Jum'at, 01/05/2026 15:12 WIB
Tokyo, Jurnas.com - Kebijakan Jepang yang melonggarkan aturan ekspor senjata membuka peluang bagi Tokyo untuk memasok peralatan militer guna membantu Ukraina melawan invasi Rusia.
Duta Besar Ukraina untuk Jepang, Yurii Lutovinov, menyebut langkah ini sebagai kemajuan teoritis yang sangat besar bagi hubungan pertahanan kedua negara.
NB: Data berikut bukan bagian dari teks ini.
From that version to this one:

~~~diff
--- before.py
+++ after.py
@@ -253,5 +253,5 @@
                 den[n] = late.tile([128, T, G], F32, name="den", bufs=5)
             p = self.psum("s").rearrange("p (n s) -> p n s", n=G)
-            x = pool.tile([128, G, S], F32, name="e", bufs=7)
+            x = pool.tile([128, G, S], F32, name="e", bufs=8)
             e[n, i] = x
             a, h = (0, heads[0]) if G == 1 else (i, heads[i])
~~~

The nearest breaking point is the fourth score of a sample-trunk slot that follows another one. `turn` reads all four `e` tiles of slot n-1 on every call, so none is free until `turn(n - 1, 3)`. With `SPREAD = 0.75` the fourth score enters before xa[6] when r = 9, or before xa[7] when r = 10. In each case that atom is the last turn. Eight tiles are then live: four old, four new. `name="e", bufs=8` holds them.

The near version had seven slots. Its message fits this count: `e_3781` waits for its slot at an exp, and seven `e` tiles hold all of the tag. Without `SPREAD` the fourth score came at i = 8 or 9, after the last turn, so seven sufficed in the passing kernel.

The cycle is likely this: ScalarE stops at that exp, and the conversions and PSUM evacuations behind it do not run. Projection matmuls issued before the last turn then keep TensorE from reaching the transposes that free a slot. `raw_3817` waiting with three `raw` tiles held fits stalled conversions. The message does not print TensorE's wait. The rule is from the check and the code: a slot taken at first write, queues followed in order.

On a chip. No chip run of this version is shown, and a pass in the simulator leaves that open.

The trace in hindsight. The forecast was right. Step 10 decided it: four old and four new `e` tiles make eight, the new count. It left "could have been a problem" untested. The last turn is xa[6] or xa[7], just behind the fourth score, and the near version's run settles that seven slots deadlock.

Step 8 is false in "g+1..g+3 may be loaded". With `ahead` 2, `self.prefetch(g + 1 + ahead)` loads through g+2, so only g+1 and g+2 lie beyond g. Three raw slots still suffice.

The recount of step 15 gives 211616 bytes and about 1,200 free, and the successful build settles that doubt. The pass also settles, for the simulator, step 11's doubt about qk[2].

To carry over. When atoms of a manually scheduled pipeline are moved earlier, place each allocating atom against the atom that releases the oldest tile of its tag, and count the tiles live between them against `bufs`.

Perdana Menteri Sanae Takaichi resmi melonggarkan aturan ekspor pekan lalu, yang menandai pergeseran lebih jauh Jepang pasca-Perang Dunia Kedua. Meskipun aturan baru tetap mengontrol ekspor ke zona konflik, terdapat pengecualian bagi pengiriman yang dianggap mendukung kepentingan keamanan Tokyo.
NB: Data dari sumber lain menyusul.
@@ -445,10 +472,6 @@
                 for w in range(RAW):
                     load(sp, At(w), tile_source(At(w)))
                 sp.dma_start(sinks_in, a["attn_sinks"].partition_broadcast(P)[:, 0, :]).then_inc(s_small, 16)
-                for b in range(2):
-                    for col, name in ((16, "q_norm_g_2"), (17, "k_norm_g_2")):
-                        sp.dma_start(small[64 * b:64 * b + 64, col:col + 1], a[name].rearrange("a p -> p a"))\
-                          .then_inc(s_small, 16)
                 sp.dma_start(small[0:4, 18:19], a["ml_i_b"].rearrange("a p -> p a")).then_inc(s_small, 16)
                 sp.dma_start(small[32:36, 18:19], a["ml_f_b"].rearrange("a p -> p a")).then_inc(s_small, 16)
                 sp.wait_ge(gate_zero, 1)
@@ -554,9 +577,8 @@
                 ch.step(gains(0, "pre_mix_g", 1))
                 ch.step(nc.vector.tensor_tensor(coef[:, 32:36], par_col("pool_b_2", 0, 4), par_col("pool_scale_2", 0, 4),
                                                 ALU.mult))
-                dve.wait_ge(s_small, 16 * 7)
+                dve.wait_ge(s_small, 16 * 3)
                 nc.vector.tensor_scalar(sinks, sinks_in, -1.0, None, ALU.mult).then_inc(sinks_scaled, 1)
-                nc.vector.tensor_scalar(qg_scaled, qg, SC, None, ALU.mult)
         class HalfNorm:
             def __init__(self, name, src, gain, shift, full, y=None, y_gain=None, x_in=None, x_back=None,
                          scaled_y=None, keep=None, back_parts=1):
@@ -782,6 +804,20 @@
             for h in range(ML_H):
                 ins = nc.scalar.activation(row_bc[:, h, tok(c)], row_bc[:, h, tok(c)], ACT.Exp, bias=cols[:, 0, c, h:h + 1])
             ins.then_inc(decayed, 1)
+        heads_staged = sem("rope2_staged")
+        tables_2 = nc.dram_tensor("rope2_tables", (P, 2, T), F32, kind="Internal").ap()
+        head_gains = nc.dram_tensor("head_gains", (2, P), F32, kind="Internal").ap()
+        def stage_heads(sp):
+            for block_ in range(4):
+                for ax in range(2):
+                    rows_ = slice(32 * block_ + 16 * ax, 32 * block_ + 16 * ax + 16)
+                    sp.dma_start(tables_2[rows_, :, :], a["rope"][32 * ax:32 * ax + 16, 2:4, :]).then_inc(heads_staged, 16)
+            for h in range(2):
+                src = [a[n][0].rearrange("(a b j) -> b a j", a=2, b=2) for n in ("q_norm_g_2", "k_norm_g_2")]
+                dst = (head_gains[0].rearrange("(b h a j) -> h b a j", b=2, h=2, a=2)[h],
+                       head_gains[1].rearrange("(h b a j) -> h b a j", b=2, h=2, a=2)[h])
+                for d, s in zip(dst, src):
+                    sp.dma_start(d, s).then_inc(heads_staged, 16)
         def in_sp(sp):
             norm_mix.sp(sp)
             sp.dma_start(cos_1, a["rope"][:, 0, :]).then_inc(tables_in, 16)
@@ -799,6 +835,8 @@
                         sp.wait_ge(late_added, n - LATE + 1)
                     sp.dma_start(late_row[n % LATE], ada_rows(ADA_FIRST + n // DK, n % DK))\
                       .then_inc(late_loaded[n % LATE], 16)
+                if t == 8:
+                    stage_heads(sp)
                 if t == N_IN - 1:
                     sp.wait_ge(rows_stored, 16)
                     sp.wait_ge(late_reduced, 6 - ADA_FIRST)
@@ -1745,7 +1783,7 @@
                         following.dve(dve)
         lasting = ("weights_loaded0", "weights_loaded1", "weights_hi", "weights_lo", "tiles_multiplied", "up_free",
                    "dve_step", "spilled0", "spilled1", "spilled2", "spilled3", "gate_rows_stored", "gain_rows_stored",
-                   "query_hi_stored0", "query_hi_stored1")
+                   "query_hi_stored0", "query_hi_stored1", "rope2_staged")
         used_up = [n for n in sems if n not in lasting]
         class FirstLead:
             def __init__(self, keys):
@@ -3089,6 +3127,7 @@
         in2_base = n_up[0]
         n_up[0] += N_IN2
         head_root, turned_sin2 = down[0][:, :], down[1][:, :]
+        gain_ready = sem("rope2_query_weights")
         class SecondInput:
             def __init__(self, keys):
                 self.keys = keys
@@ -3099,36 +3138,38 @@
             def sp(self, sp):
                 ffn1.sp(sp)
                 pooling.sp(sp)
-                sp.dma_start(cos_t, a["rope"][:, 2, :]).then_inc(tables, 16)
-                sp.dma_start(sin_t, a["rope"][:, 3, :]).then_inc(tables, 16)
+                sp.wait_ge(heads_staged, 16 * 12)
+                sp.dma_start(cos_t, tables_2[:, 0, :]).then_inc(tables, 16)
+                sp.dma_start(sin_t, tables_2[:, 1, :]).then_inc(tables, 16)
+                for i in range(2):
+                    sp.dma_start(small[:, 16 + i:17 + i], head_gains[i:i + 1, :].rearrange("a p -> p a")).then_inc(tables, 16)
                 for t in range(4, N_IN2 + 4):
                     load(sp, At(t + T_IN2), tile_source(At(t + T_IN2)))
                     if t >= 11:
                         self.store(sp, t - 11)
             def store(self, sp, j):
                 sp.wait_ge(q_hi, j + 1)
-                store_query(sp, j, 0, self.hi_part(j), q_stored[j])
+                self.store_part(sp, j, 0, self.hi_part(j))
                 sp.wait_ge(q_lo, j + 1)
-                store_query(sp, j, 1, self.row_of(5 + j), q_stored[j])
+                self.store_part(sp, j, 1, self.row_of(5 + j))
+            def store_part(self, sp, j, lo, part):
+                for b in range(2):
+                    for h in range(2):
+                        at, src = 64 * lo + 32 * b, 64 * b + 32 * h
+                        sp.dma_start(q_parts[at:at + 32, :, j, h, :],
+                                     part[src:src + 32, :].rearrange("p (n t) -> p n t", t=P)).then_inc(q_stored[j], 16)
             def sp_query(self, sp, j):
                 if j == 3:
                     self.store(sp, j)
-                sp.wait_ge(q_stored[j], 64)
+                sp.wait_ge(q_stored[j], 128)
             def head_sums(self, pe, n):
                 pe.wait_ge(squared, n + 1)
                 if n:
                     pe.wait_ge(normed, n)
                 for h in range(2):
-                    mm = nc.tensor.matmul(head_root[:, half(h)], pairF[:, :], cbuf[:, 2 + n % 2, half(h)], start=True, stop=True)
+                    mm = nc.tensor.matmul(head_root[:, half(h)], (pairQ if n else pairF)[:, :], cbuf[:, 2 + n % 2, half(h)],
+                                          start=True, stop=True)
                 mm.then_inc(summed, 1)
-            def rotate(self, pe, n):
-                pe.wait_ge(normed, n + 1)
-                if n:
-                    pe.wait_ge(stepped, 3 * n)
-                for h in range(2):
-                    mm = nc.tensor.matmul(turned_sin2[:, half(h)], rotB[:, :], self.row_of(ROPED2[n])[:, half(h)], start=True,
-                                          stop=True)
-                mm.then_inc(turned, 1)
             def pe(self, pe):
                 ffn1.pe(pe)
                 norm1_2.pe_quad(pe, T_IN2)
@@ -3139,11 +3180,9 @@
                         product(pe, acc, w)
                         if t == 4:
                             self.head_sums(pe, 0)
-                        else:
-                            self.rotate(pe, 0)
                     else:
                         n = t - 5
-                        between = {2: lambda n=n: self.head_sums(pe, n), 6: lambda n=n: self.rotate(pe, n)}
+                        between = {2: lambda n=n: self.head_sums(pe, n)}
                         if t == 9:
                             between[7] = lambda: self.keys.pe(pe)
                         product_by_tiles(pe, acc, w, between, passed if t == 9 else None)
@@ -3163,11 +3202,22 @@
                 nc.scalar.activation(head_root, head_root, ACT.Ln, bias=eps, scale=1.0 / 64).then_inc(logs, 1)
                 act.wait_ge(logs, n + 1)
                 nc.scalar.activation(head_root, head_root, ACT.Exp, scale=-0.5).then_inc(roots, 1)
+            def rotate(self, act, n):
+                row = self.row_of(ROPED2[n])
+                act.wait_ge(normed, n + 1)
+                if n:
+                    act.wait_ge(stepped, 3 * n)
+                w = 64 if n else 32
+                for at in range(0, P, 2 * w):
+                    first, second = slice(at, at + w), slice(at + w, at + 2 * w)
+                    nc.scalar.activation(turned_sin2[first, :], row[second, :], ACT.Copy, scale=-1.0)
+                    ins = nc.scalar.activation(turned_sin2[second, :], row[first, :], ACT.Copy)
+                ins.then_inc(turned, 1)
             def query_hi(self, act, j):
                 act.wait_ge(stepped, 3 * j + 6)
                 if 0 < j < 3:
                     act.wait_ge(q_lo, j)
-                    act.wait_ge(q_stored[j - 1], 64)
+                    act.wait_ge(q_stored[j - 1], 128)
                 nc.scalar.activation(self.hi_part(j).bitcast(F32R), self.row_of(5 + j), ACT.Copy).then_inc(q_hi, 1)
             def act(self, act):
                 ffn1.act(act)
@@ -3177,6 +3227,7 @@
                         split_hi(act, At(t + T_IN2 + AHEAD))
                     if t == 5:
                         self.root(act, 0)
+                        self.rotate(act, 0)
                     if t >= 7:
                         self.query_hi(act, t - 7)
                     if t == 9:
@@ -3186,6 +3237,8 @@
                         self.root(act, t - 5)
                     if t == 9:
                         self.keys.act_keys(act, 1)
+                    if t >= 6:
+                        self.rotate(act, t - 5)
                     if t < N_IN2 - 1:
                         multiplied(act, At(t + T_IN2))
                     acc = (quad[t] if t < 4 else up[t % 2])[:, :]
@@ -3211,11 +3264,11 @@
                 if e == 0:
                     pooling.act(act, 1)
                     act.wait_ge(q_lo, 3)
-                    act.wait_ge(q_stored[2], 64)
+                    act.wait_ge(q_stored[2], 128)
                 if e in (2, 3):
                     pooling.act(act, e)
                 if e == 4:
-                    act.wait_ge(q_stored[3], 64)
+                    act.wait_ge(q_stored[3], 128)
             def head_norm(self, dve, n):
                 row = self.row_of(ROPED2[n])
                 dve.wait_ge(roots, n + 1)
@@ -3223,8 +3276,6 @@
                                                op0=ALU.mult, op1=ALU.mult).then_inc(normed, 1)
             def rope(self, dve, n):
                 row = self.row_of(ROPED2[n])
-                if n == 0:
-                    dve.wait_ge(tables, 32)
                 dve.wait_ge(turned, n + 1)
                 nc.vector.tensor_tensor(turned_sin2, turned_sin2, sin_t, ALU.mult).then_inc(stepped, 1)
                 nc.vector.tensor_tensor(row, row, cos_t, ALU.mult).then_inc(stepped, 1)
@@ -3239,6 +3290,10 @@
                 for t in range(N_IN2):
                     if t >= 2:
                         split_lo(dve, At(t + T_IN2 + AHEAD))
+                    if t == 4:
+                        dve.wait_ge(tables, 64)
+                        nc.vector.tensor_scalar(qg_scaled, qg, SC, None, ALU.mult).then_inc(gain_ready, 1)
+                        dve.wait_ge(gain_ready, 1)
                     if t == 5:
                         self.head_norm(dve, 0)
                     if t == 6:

“Ini memungkinkan kita untuk berbicara. Secara teoritis, ini adalah langkah maju yang sangat besar,” kata Lutovinov dikutip dari Reuters pada Jumat (1/5).
Ukraina kini berharap dapat menarik investasi Jepang, terutama untuk pengembangan sistem pertahanan udara guna mengurangi ketergantungan pada rudal Patriot buatan AS yang kian menipis.
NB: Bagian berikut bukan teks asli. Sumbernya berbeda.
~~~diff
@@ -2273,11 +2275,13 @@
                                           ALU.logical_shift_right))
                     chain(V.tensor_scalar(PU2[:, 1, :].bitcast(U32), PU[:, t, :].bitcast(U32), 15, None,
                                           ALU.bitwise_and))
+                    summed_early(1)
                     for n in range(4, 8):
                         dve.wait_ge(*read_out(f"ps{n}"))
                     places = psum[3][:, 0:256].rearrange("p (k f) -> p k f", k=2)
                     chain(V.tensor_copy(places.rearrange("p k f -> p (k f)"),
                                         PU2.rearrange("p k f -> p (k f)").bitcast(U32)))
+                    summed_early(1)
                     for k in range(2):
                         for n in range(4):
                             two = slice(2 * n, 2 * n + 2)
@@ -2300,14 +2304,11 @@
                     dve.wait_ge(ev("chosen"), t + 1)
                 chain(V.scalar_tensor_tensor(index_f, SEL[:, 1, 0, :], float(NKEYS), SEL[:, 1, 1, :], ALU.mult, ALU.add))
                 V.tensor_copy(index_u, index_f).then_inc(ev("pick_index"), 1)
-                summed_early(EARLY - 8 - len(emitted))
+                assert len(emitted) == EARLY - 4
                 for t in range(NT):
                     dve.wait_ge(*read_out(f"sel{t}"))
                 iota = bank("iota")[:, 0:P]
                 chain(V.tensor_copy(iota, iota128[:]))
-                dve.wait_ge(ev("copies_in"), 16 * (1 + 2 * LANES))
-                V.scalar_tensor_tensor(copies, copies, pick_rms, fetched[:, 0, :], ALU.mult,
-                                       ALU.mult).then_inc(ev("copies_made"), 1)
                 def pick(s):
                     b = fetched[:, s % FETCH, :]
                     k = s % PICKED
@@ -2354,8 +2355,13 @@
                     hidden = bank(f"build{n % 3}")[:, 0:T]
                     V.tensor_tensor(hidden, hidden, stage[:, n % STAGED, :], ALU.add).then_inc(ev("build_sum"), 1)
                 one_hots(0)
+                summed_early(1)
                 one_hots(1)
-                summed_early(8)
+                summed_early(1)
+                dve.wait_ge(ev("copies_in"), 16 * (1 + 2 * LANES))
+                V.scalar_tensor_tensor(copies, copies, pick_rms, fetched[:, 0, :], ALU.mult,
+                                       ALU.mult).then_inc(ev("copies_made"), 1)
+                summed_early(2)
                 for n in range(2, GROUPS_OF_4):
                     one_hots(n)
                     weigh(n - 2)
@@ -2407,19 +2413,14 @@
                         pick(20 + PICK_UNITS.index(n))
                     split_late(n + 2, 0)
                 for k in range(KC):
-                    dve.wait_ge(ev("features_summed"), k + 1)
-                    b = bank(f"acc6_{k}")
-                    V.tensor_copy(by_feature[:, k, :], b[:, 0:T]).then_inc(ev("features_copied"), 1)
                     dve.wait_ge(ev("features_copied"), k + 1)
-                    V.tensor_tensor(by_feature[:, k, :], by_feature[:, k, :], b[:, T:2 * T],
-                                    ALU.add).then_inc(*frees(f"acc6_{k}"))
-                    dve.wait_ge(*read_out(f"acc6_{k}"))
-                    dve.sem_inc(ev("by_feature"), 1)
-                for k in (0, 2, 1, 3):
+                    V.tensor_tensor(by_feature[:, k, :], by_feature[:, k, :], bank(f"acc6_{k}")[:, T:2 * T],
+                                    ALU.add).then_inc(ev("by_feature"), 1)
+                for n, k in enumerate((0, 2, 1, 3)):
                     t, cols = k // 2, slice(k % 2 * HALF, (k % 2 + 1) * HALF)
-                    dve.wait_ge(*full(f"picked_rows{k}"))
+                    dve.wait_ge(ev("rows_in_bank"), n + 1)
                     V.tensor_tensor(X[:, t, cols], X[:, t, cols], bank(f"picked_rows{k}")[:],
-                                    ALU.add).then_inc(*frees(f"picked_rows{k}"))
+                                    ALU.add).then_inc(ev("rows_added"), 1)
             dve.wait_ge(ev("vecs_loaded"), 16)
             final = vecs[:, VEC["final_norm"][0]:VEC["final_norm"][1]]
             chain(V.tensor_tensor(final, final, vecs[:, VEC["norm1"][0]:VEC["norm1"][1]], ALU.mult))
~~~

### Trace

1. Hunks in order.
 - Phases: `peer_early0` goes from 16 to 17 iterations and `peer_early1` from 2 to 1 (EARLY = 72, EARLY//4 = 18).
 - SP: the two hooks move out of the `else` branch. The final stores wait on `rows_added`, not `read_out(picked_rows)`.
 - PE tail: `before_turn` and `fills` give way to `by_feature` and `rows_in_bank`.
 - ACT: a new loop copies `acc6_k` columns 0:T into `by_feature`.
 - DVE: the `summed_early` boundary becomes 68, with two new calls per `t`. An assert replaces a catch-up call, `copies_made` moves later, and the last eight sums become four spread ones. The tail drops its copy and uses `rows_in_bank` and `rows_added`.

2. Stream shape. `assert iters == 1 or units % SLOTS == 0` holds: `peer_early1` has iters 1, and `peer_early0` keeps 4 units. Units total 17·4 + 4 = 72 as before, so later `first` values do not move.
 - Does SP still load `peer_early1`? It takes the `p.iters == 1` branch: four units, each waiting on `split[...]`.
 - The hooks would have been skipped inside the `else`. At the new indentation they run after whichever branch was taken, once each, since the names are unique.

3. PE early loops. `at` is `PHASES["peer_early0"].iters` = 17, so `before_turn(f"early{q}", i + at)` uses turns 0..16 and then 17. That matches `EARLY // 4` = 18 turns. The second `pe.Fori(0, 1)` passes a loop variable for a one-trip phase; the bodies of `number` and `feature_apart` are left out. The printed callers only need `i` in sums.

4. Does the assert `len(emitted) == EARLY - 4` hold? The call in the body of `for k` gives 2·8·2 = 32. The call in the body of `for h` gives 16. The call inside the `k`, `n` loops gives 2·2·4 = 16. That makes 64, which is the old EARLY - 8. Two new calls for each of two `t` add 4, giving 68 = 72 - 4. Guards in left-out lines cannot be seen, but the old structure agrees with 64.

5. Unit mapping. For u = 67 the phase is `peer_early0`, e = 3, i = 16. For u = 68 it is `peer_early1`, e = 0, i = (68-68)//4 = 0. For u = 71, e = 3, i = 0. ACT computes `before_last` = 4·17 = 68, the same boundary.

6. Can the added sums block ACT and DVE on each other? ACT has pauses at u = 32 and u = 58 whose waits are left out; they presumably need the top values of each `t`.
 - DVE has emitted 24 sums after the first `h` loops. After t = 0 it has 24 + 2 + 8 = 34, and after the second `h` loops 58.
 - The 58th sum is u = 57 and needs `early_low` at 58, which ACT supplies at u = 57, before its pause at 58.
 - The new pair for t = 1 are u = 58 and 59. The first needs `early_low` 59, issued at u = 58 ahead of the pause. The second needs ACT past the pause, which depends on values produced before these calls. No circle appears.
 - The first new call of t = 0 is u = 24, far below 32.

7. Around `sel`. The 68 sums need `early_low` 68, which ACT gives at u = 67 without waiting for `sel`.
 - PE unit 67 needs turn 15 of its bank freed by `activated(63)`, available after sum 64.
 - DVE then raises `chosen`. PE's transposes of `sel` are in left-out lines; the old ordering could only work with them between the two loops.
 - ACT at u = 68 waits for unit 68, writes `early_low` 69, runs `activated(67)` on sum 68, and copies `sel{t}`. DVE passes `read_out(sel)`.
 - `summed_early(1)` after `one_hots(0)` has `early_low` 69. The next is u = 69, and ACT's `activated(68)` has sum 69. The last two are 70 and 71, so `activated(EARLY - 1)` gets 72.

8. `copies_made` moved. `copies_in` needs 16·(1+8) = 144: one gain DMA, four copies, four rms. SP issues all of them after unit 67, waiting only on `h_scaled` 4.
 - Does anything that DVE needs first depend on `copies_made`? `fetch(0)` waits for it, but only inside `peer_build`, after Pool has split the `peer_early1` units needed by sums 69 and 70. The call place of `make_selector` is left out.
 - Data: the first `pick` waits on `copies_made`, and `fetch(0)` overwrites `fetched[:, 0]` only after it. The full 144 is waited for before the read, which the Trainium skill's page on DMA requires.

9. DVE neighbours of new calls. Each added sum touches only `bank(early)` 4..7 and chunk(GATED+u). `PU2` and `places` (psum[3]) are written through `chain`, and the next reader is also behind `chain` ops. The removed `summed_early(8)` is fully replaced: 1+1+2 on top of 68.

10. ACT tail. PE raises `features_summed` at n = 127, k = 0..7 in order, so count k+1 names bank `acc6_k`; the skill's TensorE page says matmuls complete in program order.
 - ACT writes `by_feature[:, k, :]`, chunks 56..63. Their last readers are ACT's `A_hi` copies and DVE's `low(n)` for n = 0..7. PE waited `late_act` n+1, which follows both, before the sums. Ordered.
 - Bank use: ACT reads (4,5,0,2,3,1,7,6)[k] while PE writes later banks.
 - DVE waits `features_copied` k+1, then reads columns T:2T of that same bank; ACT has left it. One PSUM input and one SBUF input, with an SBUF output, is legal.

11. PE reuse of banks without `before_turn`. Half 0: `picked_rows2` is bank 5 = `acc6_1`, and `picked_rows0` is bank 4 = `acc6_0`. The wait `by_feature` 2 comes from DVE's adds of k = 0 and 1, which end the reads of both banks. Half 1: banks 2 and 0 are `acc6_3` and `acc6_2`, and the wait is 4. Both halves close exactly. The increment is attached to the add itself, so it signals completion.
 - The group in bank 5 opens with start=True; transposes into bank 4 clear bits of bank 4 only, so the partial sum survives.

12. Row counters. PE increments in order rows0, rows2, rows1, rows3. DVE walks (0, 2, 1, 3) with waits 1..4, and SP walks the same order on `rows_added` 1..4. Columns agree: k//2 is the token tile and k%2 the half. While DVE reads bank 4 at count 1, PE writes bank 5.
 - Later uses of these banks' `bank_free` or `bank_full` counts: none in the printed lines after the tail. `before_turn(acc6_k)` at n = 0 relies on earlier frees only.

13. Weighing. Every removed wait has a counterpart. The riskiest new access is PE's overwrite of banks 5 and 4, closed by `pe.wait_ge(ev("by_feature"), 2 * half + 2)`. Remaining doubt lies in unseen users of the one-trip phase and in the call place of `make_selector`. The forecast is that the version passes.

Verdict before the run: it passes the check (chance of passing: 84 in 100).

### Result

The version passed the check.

Lutovinov menekankan bahwa negaranya memiliki kapasitas industri namun membutuhkan dukungan finansial. Ia juga melihat potensi kolaborasi teknologi antara komponen elektronik canggih Jepang dengan pengalaman tempur Ukraina dalam penggunaan drone.
“Kami bukan negara yang hanya ingin meminta. Kami adalah negara yang juga akan memberi. Teknologi Jepang dan pengalaman Ukraina, jika kita menyatukannya, akan menjadi produk kelas atas,” dia menambahkan.
Selain pembicaraan bilateral, Ukraina juga mendiskusikan kemungkinan Jepang berkontribusi dalam program PURL milik NATO, yang mendanai pembelian peralatan militer.
Lutovinov meyakini bahwa keterlibatan Jepang di Ukraina sangat krusial bagi keamanan kawasan Indo-Pasifik, mengingat posisi Jepang yang berdekatan dengan Taiwan.
“Jika Ukraina jatuh, itu akan menjadi efek domino yang besar. Itulah mengapa Indo-Pasifik dan benua Eropa tidak dapat dipisahkan dari sudut pandang keamanan kita,” ujar dia.
Meskipun PM Takaichi belum memberikan indikasi publik terkait dukungan ekspor senjata ke Kyiv, pemerintahannya dijadwalkan meluncurkan strategi pertahanan tahun ini.
Strategi tersebut diperkirakan akan meningkatkan pengadaan drone udara, laut, dan darat, jenis persenjataan yang telah terbukti efektif digunakan Ukraina dalam memukul mundur serangan Rusia.